At October 31, 2011, the Company had no outstanding borrowings under the New Credit Facility but had outstanding letters of credit of approximately $100.3 million. At October 31, 2011, interest would have been payable on borrowings under the New Credit Facility at 2.75% (subject to adjustment based upon the Company’s debt rating and leverage ratios) above the Eurodollar rate or at other specified variable rates as selected by the Company from time to time. Under the terms of the New Credit Facility, the Company is not permitted to allow its maximum leverage ratio (as defined in the credit agreement) to exceed 1.75 to 1.00 and is required to maintain a minimum tangible net worth (as defined in the New Credit Facility agreement) of approximately $1.87 billion at October 31, 2011. At October 31, 2011, the Company’s leverage ratio was approximately 0.18 to 1.00 and its tangible net worth was approximately $2.55 billion. Based upon the minimum tangible net worth requirement, the Company’s ability to pay dividends and repurchase its common stock was limited to an aggregate amount of approximately $680 million at October 31, 2011. The Company is obligated to pay an undrawn commitment fee of 0.50% (subject to adjustment based upon the Company’s debt rating and leverage ratios) based on the average daily unused amount of the facility.
Loans Payable
The Company’s loans payable represent purchase money mortgages on properties the Company has acquired that the seller has financed and various revenue bonds that were issued by government entities on behalf of the Company to finance community infrastructure and the Company’s manufacturing facilities. Information regarding the Company’s loans payable at October 31, 2011 and 2010 is included in the table below ($ amounts in thousands).
                 
    2011     2010  
Aggregate loans payable at October 31
  $ 106,556     $ 94,491  
Weighted-average interest rate
    3.99 %     3.75 %
Interest rate range
    0.16%-7.87 %     0.50% - 8.00 %
Loans secured by assets
               
Carrying value of loans secured by assets
  $ 105,092     $ 93,029  
Carrying value of assets securing loans
  $ 283,169     $ 257,563
Senior Notes
At October 31, 2011 and 2010, the Company’s senior notes consisted of the following (amounts in thousands):
                 
    2011     2010  
6.875% Senior Notes due November 15, 2012
  $ 139,776     $ 194,865  
5.95% Senior Notes due September 15, 2013
    141,635       141,635  
4.95% Senior Notes due March 15, 2014
    267,960       267,960  
5.15% Senior Notes due May 15, 2015
    300,000       300,000  
8.91% Senior Notes due October 15, 2017
    400,000       400,000  
6.75% Senior Notes due November 1, 2019
    250,000       250,000  
Bond discount
    (8,399 )     (10,350 )
 
           
 
  $ 1,490,972     $ 1,544,110  
 
           
The senior notes are the unsecured obligations of Toll Brothers Finance Corp., a 100%-owned subsidiary of the Company. The payment of principal and interest is fully and unconditionally guaranteed, jointly and severally, by the Company and a majority of its home building subsidiaries (together with Toll Brothers Finance Corp., the “Senior Note Parties”). The senior notes rank equally in right of payment with all the Senior Note Parties’ existing and future unsecured senior indebtedness, including the New Credit Facility. The senior notes are structurally subordinated to the prior claims of creditors, including trade creditors, of the subsidiaries of the Company that are not guarantors of the senior notes. The senior notes are redeemable in whole or in part at any time at the option of the Company, at prices that vary based upon the then-current rates of interest and the remaining original term of the notes.
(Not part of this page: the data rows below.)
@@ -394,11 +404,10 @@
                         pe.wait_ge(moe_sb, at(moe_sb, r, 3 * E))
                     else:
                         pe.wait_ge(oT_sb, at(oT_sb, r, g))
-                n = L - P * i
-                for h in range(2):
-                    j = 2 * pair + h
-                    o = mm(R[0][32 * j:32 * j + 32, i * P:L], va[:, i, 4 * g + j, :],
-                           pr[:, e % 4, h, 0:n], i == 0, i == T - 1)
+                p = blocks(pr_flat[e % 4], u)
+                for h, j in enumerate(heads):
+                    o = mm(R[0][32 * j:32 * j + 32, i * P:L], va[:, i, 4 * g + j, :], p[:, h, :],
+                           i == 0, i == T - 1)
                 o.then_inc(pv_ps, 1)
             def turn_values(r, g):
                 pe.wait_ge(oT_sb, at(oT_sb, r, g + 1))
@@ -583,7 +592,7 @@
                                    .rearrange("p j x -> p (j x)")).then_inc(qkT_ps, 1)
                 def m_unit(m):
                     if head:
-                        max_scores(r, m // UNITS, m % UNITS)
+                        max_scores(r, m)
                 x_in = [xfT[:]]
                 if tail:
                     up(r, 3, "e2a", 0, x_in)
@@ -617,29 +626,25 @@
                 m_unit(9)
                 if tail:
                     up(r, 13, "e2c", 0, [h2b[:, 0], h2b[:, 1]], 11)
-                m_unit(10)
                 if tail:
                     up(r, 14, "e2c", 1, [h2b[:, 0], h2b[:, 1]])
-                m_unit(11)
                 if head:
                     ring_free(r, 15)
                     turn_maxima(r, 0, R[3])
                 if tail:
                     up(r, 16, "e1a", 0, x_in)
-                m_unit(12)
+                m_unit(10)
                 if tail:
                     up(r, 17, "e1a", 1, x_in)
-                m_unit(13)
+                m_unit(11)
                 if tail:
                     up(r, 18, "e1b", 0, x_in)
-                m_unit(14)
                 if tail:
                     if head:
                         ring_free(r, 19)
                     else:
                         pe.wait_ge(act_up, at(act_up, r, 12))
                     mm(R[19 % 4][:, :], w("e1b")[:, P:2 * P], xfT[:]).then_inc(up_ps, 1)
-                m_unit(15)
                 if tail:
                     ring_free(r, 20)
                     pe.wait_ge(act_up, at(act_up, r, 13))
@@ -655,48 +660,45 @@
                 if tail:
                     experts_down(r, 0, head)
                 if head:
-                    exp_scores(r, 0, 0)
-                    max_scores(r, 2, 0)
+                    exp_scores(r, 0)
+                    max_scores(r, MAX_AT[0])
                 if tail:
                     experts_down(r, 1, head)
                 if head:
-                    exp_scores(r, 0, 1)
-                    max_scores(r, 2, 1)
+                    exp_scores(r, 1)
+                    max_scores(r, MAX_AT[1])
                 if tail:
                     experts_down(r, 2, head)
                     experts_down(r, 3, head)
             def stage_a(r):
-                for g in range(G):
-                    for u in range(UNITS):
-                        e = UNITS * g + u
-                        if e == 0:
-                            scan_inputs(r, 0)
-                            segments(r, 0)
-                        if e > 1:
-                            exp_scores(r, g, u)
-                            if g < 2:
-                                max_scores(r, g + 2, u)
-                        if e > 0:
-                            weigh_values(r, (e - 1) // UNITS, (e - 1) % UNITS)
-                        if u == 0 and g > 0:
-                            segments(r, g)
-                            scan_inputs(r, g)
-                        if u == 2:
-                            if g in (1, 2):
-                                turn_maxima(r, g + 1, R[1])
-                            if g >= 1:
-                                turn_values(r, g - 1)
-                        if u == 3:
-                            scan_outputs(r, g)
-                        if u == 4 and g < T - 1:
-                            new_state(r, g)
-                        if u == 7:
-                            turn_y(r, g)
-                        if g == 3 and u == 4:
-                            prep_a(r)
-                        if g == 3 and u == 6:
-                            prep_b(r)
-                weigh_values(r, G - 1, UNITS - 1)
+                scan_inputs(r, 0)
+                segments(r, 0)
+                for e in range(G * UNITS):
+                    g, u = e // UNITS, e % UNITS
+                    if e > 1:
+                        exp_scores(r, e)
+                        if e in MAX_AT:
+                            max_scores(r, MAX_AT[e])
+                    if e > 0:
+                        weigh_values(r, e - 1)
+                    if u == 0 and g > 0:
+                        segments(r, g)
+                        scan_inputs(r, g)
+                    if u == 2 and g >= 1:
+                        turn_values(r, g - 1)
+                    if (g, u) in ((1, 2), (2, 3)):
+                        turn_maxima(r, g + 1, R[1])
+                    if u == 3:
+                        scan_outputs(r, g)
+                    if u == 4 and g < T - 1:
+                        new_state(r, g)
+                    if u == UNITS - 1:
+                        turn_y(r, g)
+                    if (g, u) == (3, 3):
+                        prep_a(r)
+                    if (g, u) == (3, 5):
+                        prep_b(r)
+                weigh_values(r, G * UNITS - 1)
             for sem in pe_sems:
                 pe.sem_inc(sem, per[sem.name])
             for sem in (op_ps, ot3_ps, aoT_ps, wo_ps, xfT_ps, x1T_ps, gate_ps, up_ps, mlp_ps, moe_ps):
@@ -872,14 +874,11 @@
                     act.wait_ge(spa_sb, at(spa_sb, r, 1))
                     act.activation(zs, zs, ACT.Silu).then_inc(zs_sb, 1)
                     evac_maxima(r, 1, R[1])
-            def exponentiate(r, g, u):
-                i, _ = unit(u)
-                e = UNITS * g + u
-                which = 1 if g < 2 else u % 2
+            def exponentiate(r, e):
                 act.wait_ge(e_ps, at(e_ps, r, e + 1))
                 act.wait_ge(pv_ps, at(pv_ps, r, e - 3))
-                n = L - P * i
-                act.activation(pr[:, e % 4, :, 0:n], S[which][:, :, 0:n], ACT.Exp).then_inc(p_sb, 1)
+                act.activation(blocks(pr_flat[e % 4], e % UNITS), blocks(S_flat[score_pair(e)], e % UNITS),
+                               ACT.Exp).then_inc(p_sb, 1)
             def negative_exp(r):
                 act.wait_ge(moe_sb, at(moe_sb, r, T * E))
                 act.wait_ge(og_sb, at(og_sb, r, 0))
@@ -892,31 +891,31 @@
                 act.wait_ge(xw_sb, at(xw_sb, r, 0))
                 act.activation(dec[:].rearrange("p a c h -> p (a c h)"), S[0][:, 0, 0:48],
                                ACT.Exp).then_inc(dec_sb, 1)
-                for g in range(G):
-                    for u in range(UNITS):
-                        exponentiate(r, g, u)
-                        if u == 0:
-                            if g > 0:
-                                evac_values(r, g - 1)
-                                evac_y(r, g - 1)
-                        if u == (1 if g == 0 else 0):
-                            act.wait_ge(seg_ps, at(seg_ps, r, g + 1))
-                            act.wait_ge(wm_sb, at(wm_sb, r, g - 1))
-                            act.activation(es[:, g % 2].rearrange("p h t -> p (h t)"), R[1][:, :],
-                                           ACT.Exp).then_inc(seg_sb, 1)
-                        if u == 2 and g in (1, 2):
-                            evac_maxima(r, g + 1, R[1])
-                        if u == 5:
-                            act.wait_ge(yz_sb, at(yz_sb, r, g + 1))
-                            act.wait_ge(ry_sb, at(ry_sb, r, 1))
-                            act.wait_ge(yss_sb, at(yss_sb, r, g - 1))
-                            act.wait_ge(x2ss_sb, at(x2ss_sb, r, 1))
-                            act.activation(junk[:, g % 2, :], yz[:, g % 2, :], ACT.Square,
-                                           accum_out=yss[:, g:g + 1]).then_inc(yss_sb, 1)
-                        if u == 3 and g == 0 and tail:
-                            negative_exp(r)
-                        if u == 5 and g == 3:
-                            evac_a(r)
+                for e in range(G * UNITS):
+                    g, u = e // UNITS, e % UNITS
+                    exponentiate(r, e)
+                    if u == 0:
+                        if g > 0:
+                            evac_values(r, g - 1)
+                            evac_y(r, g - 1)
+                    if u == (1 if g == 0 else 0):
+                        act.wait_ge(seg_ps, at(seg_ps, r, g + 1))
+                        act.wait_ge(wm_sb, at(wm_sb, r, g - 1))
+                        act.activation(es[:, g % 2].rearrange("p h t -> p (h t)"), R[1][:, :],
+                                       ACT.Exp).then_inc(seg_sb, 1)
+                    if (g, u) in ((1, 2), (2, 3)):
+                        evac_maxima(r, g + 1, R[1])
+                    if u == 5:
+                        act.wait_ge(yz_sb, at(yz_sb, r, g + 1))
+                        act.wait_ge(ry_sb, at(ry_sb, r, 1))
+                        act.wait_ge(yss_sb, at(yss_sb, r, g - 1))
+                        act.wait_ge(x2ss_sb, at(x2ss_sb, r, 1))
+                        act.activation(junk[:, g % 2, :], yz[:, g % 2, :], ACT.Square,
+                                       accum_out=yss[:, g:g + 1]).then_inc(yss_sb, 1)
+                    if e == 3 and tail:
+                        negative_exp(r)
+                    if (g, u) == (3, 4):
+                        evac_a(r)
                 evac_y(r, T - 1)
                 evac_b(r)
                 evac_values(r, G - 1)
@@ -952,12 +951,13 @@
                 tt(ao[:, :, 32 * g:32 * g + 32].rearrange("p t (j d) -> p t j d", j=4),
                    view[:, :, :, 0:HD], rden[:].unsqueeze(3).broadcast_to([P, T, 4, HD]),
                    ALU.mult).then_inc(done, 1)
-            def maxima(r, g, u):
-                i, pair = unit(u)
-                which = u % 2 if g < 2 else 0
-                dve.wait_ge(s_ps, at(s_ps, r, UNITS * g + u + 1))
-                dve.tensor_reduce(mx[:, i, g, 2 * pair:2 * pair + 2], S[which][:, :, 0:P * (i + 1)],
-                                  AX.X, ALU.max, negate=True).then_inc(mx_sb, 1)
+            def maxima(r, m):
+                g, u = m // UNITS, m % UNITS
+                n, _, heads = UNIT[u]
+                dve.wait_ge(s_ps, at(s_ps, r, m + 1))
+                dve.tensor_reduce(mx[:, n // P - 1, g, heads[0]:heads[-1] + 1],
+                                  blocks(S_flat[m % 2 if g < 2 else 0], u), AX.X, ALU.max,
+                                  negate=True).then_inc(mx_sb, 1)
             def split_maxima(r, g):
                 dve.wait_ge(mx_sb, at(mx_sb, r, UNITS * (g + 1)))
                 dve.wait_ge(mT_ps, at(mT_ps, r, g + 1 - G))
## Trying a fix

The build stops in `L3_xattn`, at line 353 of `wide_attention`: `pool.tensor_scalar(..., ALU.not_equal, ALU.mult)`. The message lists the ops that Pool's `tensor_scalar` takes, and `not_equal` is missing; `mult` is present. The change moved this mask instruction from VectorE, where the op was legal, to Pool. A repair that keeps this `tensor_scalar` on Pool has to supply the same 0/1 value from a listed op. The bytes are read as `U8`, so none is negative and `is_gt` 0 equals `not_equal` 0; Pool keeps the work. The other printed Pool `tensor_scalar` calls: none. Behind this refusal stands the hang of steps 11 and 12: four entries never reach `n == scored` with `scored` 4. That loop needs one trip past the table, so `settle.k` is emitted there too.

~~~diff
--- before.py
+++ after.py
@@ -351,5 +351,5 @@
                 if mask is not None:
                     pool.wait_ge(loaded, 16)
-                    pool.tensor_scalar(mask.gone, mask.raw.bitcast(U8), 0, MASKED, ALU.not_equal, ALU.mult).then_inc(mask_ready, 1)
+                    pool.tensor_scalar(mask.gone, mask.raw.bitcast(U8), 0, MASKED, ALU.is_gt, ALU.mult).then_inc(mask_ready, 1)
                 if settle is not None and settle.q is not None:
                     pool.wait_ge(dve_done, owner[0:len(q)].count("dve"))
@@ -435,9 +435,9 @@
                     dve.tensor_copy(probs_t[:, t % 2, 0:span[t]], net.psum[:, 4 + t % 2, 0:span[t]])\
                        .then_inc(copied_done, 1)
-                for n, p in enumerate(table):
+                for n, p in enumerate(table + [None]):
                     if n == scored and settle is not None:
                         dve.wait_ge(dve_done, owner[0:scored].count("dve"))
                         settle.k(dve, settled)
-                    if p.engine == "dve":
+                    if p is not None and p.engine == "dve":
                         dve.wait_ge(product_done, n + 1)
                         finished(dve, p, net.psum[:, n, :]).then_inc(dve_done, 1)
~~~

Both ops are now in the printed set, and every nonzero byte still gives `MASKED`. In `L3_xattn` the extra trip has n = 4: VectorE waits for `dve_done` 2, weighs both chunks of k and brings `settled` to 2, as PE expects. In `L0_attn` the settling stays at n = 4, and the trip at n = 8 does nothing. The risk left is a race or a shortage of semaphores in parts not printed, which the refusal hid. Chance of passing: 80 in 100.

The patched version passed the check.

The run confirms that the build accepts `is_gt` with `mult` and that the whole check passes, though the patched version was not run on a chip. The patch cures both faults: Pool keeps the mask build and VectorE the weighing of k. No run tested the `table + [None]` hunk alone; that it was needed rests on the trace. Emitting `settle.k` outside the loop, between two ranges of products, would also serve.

The Company has repurchased, and may from time to time in the future repurchase, its senior notes in the open market or otherwise. The table below provides for the periods indicated, the amount of senior notes the Company has redeemed and the amount of expenses related to the retirement of the notes (amounts in thousands).
                         
    2011     2010     2009  
Fiscal year:
                       
6.875% Senior notes due 2012
  $ 55,089             $ 105,135  
5.95% Senior notes due 2013
          $ 13,500       94,985  
4.95% Senior notes due 2014
            32,040          
 
                 
 
  $ 55,089     $ 45,540     $ 200,120  
 
                 
Expenses related to retirement of debt
  $ 3,827     $ 744     $ 11,626  
 
                 
Expenses related to the retirement of notes includes, if any, premium paid, write-off of unamortized debt issuance costs and other debt redemption costs.
Senior Subordinated Notes
The senior subordinated notes were the unsecured obligations of Toll Corp., a 100%-owned subsidiary of the Company; were guaranteed on a senior subordinated basis by the Company; were subordinated to all existing and future senior indebtedness of the Company; and were structurally subordinated to the prior claims of creditors, including trade creditors, of the Company’s subsidiaries other than Toll Corp. The indentures governing these notes restricted certain payments by the Company, including cash dividends and repurchases of Company stock.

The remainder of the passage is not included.